=== Problem ===
Output range, inclusive: from the line containing "is not reached." to the line containing "line 706, in". Restate those lines from the data below word for word and only those.

..........

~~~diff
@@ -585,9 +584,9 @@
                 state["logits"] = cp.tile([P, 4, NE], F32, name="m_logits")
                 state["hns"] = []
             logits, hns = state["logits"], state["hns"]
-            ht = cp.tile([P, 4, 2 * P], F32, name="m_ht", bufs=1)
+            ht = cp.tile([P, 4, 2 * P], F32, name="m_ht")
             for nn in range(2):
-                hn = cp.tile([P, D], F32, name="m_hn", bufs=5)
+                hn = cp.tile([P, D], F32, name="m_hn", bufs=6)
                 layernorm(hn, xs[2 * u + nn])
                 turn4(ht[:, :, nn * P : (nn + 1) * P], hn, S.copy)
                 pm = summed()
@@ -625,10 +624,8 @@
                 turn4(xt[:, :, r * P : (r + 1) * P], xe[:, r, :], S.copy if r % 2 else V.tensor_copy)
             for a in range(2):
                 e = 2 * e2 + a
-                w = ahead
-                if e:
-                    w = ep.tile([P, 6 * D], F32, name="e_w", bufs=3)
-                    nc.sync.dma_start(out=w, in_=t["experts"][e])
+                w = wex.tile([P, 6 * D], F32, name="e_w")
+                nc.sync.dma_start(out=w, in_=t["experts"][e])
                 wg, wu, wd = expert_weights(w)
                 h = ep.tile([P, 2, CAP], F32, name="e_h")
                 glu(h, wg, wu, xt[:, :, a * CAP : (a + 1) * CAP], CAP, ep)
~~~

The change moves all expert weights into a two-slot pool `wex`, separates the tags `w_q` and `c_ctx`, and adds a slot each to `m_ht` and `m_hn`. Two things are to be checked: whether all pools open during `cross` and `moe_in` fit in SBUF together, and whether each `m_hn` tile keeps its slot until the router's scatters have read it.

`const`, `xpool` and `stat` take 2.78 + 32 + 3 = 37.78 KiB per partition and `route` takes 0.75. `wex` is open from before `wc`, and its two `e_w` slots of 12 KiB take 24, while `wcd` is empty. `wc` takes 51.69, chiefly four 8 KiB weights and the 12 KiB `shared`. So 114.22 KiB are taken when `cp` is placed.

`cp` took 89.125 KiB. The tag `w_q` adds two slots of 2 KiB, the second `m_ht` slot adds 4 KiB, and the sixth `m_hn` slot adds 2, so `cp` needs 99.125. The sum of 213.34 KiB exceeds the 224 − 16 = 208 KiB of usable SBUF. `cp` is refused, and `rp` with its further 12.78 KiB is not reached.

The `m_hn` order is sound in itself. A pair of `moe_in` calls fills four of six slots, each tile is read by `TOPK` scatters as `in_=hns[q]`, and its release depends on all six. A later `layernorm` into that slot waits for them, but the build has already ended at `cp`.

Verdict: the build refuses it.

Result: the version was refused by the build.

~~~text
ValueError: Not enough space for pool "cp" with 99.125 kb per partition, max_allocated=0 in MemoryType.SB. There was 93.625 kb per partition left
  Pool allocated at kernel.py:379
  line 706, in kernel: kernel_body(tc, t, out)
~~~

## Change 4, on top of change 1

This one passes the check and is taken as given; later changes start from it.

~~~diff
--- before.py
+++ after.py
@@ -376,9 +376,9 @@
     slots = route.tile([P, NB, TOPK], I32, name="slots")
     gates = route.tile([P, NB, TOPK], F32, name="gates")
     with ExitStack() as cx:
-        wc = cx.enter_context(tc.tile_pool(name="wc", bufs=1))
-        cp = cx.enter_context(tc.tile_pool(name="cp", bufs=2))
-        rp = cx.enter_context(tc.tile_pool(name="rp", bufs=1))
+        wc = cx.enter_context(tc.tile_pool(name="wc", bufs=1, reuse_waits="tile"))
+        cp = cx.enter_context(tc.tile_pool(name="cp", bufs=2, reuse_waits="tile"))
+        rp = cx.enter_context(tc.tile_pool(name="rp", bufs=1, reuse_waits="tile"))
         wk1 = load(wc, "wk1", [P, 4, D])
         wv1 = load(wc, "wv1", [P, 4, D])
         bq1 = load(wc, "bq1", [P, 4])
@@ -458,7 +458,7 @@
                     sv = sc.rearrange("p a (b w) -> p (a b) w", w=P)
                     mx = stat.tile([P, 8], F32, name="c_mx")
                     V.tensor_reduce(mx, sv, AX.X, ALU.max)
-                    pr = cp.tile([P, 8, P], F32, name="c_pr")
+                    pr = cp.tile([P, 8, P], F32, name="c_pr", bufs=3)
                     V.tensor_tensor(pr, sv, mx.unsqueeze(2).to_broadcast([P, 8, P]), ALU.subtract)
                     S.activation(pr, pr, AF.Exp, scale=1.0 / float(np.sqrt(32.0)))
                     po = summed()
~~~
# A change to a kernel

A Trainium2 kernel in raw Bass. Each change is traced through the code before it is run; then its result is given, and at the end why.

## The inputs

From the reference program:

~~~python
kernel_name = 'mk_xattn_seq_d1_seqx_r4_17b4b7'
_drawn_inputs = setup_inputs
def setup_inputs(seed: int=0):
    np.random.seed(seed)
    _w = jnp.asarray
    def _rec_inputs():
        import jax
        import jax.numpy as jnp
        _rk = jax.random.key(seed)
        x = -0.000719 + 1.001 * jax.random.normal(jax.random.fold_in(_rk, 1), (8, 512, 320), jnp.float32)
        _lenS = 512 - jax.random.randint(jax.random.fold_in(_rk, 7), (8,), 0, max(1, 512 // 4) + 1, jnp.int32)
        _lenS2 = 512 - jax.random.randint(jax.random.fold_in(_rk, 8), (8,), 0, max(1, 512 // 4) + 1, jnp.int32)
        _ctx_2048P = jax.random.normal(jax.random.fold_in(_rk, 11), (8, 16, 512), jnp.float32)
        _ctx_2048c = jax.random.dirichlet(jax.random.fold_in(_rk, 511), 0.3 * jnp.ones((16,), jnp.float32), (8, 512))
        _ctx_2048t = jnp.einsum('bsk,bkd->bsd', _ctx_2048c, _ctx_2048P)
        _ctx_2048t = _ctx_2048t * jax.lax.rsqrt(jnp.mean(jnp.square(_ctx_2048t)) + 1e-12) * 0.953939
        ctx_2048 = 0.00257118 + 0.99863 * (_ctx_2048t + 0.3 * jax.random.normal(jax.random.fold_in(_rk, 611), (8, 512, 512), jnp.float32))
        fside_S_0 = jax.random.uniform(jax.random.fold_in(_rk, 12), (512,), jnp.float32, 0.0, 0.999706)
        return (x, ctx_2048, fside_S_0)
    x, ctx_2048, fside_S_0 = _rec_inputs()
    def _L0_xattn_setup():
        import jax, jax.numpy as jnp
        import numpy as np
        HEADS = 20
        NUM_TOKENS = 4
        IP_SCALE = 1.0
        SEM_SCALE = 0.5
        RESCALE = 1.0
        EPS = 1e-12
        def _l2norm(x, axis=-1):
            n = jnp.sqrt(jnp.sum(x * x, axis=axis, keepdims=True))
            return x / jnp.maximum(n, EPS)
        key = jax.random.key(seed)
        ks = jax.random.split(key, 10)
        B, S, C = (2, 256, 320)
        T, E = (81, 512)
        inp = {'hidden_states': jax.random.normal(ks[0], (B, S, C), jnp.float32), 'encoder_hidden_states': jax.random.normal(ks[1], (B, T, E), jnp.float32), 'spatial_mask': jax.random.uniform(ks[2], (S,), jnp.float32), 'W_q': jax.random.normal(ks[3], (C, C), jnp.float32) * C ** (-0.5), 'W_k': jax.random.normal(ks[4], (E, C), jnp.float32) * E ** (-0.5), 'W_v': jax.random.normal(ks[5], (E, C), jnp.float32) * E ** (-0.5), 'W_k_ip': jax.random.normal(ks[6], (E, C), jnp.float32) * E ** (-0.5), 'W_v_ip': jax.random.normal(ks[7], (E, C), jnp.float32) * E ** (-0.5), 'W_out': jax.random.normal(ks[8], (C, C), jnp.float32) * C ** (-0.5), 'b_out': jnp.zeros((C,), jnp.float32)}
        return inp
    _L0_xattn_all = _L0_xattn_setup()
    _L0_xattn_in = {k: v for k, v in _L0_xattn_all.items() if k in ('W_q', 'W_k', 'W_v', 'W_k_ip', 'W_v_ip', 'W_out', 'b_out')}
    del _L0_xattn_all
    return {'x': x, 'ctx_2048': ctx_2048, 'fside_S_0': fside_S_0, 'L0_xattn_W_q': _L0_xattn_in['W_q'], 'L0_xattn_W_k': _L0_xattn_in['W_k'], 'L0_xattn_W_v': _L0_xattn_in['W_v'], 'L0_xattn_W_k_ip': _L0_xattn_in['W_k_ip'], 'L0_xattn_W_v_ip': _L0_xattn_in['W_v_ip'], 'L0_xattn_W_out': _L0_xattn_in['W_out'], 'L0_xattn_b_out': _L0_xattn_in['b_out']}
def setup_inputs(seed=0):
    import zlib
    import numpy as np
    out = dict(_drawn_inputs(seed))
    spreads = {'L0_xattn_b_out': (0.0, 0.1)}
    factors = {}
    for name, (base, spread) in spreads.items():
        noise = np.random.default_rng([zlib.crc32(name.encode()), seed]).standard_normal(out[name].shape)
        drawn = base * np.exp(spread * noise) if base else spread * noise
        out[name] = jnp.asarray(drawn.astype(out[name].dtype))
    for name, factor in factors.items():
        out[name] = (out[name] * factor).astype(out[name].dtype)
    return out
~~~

..........

=== Completed task ===
`cp` took 89.125 KiB. The tag `w_q` adds two slots of 2 KiB, the second `m_ht` slot adds 4 KiB, and the sixth `m_hn` slot adds 2, so `cp` needs 99.125. The sum of 213.34 KiB exceeds the 224 − 16 = 208 KiB of usable SBUF. `cp` is refused, and `rp` with its further 12.78 KiB is not reached.

The `m_hn` order is sound in itself. A pair of `moe_in` calls fills four of six slots, each tile is read by `TOPK` scatters as `in_=hns[q]`, and its release depends on all six. A later `layernorm` into that slot waits for them, but the build has already ended at `cp`.

Verdict: the build refuses it.

Result: the version was refused by the build.

~~~text
ValueError: Not enough space for pool "cp" with 99.125 kb per partition, max_allocated=0 in MemoryType.SB. There was 93.625 kb per partition left
  Pool allocated at kernel.py:379
  line 706, in kernel: kernel_body(tc, t, out)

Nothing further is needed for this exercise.